The incident, however, grabbed the headlines — locally and nationally. The following Monday, a news conference was held at the Utah State Capitol, with Patterson and State Sen. Todd Weiler, who represents the Bountiful area, in attendance. “This is something that happens when people aren’t necessarily exposed to other cultures and religions,” Weiler said at the news conference, according to the Salt Lake Tribune.
During the March 11 news conference, Patterson said she mistook the ashes for dirt, and did not know the ashes were a religious symbol.
“When I learned it was a sacred symbol for Ash Wednesday, I immediately apologized to the boy and his family,” she said. Even in Utah, where Catholics make up only 5 percent of the population, according to the Pew Research Center, not knowing about the Ash Wednesday tradition seems unbelievable, especially in this era of Google and social media, where people post “selfie” photos of themselves with ashes using the hashtag #Ashtag.
While regrettable, incidents like these can serve as teaching moments. Utah’s LDS community can use this incident as an opportunity to expose their members to other cultures and religions. There is also a larger teachable moment about religious tolerance here for all of us.
In recent years, Muslims, Jews and black Christians have been targets of hate messages that have led to violence. In 2015, Dylann Roof, a self-avowed white supremacist, murdered nine black worshippers inside a Charleston, S.C., church. In 2017, white nationalists marched through the University of Virginia in Charlottesville shouting “Jews will not replace us.” In 2018, a gunman killed 11 Jewish worshippers at a Pittsburgh synagogue while shouting anti-Semitic words. This year, on March 15, 50 Muslims were gunned down inside two mosques in New Zealand by a terrorist who posted a 73-page manifesto with anti-immigrant, anti-Muslim and white supremacist references.
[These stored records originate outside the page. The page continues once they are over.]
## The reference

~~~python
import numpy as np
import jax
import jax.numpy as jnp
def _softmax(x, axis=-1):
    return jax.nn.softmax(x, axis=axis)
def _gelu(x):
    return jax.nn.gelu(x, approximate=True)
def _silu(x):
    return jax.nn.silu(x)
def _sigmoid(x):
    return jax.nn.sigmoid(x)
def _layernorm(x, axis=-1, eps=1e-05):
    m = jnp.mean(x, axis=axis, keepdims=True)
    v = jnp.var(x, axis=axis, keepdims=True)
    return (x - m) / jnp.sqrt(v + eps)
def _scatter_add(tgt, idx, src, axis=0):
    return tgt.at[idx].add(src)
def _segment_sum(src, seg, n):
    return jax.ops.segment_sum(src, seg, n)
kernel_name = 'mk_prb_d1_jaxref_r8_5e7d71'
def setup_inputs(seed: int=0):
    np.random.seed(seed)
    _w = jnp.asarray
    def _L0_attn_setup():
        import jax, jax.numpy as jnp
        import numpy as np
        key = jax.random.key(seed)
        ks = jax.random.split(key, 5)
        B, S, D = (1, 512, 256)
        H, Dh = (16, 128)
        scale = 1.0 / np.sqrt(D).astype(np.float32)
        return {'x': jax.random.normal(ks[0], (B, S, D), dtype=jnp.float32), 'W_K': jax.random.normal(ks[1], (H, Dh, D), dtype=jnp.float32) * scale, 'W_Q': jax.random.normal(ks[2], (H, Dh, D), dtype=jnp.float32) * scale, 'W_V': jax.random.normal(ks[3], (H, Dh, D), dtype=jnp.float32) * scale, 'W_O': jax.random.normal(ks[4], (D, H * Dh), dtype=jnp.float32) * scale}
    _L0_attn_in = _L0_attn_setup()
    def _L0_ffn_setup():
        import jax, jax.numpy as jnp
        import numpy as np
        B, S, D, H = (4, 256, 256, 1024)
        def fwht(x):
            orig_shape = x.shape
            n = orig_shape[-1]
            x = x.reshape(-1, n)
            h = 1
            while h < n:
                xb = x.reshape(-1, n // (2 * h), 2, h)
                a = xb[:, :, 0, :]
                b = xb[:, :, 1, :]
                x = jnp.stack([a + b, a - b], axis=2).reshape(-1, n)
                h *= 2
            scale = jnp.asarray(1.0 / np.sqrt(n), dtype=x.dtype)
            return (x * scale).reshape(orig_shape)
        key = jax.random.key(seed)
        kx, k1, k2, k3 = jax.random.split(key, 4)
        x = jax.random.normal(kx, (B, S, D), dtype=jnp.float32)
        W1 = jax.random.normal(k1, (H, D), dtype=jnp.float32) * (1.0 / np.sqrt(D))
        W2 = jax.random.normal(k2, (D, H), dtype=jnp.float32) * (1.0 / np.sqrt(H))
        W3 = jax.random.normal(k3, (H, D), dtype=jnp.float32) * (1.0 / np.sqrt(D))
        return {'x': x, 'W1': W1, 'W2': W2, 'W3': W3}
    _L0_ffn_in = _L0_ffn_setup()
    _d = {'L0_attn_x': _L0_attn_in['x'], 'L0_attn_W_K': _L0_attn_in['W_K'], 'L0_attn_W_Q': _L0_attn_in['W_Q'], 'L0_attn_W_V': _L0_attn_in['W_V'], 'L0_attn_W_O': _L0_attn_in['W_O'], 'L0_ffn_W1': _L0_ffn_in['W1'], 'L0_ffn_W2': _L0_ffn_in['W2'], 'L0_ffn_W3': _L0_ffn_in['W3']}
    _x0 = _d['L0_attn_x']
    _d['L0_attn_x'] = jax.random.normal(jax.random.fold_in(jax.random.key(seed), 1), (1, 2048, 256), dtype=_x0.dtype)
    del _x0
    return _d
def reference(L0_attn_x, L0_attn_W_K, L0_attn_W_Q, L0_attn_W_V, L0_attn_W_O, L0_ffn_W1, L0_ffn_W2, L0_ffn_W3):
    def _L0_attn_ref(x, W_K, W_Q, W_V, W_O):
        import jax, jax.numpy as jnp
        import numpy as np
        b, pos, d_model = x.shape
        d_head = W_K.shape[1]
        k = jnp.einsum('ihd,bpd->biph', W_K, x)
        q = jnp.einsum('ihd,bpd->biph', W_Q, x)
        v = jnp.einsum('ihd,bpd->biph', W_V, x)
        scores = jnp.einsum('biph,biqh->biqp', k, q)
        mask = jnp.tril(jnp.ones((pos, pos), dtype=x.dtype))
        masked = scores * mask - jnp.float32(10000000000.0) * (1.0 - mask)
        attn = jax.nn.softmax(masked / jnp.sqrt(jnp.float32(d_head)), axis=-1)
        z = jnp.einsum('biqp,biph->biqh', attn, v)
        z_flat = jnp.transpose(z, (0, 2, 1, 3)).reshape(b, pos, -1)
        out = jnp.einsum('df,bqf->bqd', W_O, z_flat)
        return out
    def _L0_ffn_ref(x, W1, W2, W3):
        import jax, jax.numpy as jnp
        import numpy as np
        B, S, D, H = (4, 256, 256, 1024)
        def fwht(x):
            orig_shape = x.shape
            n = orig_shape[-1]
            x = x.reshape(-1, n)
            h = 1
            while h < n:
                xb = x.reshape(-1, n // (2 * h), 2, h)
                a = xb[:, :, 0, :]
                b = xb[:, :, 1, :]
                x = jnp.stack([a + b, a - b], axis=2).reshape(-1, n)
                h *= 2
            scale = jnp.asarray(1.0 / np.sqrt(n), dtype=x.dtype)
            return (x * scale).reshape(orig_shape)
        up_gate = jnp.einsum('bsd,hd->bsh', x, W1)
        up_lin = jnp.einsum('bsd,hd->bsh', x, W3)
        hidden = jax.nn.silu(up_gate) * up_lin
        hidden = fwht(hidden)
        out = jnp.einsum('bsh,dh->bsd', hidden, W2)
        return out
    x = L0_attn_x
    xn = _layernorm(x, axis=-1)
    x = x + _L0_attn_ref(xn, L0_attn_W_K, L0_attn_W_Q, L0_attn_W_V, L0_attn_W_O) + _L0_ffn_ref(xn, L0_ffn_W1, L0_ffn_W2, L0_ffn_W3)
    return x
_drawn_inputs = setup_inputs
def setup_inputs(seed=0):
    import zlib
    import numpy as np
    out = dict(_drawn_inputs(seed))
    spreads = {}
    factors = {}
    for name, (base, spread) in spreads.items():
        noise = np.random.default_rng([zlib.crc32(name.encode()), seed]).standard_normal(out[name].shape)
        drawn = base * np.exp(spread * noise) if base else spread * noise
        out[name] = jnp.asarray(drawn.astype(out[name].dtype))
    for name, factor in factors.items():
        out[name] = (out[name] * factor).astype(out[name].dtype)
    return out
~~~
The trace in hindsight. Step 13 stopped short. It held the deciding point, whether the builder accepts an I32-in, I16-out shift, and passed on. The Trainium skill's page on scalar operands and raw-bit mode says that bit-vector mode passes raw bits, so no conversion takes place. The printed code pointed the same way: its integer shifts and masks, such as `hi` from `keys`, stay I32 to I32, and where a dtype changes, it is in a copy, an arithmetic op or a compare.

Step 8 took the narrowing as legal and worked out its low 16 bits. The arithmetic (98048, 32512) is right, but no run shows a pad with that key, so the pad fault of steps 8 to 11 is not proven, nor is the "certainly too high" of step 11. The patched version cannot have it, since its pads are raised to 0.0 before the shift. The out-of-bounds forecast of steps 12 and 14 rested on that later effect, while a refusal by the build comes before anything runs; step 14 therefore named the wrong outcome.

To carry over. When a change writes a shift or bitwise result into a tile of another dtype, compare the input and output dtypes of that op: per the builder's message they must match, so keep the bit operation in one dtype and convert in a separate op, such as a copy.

What begins as a snide or insulting remark about immigrants, refugees or non-Christians — such as Fox News host Jeanine Pirro’s recent comments about Minnesota’s Muslim Congresswoman Ilhan Omar’s use of a hijab, or head cover, as “antithetical to the United States Constitution” — can snowball into hateful acts.
This Lent, as part of our focus on fasting from sin, let us call to mind the words of Pope Francis at the International Meeting for Peace in 2013: “Each one of us is called to be an artisan of peace, by uniting and not dividing, by extinguishing hatred and not holding on to it, by opening paths to dialogue and not by constructing new walls!”